Palladium Market Recap
Palladium prices are up 57% on the year as supply remains tight and as emission standards in Europe expand. Palladium is primarily used as a catalyst to scrub pollutants from the exhaust of internal combustion engines.
Palladium reached new all-time highs in 2019 and surpassed the price of gold. With palladium prices elevated, how long will it be before catalytic converter manufacturers switch to the more abundant and 50% cheaper sister metal (platinum)?
Prices are up over 300% since the 2016 low. The trend is losing momentum depicted by negative divergences in the MACD and RSI. Prices could go higher, but the upside is likely limited when compared to platinum and silver.
Copper Market Recap
Copper prices fluctuated in 2019 as the US-China trade war placed a dark cloud over economic growth expectations. Prices have rallied since September and are on pace to finish the year 7% higher.
Longer-term, demand is increasing as electric vehicles (EV’s) gain momentum against internal combustion engines (ICE). Something like 130 – 180 pounds of copper goes into each electric vehicle — an electric bus contains over 800-lbs.
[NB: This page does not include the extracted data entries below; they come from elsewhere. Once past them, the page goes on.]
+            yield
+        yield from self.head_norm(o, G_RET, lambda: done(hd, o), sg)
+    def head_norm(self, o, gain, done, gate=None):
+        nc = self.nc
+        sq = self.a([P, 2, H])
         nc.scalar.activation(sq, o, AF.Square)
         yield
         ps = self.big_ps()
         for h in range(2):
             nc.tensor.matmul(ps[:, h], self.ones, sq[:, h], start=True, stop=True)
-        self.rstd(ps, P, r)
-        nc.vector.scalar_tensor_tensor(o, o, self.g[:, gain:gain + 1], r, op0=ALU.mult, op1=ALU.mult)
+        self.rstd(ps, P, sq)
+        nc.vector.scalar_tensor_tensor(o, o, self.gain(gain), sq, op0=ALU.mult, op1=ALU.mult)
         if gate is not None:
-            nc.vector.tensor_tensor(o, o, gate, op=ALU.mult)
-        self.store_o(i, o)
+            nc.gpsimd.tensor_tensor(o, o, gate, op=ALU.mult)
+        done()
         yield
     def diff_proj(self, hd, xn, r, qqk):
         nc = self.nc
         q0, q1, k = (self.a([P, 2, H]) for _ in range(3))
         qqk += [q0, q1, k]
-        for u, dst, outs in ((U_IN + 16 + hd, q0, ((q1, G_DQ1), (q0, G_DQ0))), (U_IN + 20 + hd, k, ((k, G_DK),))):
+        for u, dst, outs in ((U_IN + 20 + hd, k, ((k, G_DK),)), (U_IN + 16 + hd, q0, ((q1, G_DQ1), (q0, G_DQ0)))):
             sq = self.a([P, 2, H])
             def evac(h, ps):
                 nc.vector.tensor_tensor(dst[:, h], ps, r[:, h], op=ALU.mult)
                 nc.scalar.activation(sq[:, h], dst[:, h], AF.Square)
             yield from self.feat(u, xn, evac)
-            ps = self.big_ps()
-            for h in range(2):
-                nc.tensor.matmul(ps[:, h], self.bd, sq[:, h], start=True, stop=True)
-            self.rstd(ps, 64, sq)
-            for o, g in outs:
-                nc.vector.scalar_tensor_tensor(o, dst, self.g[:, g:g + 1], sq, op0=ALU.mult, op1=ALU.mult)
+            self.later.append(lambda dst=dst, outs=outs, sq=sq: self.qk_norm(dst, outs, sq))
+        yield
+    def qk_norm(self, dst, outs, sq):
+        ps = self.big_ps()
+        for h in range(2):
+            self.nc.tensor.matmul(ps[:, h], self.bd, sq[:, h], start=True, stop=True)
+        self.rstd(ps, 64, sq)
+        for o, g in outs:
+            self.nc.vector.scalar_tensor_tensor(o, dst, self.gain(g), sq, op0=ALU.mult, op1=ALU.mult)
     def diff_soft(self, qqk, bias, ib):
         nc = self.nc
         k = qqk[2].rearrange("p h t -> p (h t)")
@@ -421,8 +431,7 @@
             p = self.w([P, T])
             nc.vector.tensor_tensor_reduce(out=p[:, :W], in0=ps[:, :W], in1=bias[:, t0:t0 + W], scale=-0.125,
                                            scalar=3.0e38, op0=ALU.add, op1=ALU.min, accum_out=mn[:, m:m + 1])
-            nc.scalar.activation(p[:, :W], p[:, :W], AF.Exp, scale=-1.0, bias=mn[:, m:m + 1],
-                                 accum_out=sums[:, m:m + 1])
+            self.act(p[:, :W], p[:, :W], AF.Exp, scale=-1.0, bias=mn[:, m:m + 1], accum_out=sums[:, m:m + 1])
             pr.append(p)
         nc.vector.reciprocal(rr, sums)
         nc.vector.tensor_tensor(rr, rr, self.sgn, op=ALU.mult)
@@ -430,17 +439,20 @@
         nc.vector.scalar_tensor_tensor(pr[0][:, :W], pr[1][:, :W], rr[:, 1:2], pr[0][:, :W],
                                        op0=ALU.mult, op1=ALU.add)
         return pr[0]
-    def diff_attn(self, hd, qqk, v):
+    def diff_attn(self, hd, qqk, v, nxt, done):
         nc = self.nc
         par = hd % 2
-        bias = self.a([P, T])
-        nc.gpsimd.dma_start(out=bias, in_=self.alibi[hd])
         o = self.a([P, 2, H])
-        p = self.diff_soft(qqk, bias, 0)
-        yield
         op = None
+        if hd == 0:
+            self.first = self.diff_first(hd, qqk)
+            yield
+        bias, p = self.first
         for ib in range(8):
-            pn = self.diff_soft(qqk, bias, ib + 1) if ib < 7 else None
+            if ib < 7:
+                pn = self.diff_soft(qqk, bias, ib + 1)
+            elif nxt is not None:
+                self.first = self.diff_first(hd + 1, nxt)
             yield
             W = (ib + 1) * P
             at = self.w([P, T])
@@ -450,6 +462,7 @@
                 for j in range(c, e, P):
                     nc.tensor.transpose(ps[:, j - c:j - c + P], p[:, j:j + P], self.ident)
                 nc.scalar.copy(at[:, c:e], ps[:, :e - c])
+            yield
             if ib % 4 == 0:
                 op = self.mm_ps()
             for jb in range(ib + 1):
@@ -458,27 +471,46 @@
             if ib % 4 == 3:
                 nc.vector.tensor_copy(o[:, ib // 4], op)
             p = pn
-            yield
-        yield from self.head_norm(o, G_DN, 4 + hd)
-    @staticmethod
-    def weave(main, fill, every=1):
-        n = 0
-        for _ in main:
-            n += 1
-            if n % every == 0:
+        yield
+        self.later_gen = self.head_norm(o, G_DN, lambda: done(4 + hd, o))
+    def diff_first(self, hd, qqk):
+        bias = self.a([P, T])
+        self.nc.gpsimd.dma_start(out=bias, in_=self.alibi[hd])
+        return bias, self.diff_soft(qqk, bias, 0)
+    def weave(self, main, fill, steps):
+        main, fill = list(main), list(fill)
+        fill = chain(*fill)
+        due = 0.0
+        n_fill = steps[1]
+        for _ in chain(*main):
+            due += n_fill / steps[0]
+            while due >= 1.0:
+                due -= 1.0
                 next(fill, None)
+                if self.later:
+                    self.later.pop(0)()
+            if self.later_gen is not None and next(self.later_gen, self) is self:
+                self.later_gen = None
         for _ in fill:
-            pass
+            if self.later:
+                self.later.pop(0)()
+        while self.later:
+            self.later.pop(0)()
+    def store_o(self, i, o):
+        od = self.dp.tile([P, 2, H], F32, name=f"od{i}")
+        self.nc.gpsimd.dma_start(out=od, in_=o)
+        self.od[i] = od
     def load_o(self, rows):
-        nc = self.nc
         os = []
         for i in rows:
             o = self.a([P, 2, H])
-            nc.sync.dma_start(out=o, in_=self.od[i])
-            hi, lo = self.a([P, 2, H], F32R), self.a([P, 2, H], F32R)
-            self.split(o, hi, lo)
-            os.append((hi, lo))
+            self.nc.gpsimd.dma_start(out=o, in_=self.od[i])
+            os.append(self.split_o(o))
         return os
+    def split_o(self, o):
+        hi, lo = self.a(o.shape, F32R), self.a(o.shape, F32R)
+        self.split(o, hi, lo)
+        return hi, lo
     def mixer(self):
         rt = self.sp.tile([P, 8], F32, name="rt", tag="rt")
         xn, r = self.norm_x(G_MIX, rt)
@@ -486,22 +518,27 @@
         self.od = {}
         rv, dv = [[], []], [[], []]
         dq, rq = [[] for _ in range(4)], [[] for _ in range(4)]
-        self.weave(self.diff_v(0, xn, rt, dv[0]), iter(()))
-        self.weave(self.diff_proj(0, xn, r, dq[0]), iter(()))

Near-term, prices have been correcting after forming a double top in 2018. The correction may be complete if copper maintains the $2.70 level during the next pullback.
In summary, gold, palladium, and platinum set several records in 2019 — some likely never to be repeated in our lifetimes. Precious metals have likely started new bull markets that should last well into the next decade. For 2020, I see explosive potential in Silver and Platinum as they play catchup. Gold miners are positioned well and should exceed their 2016 highs.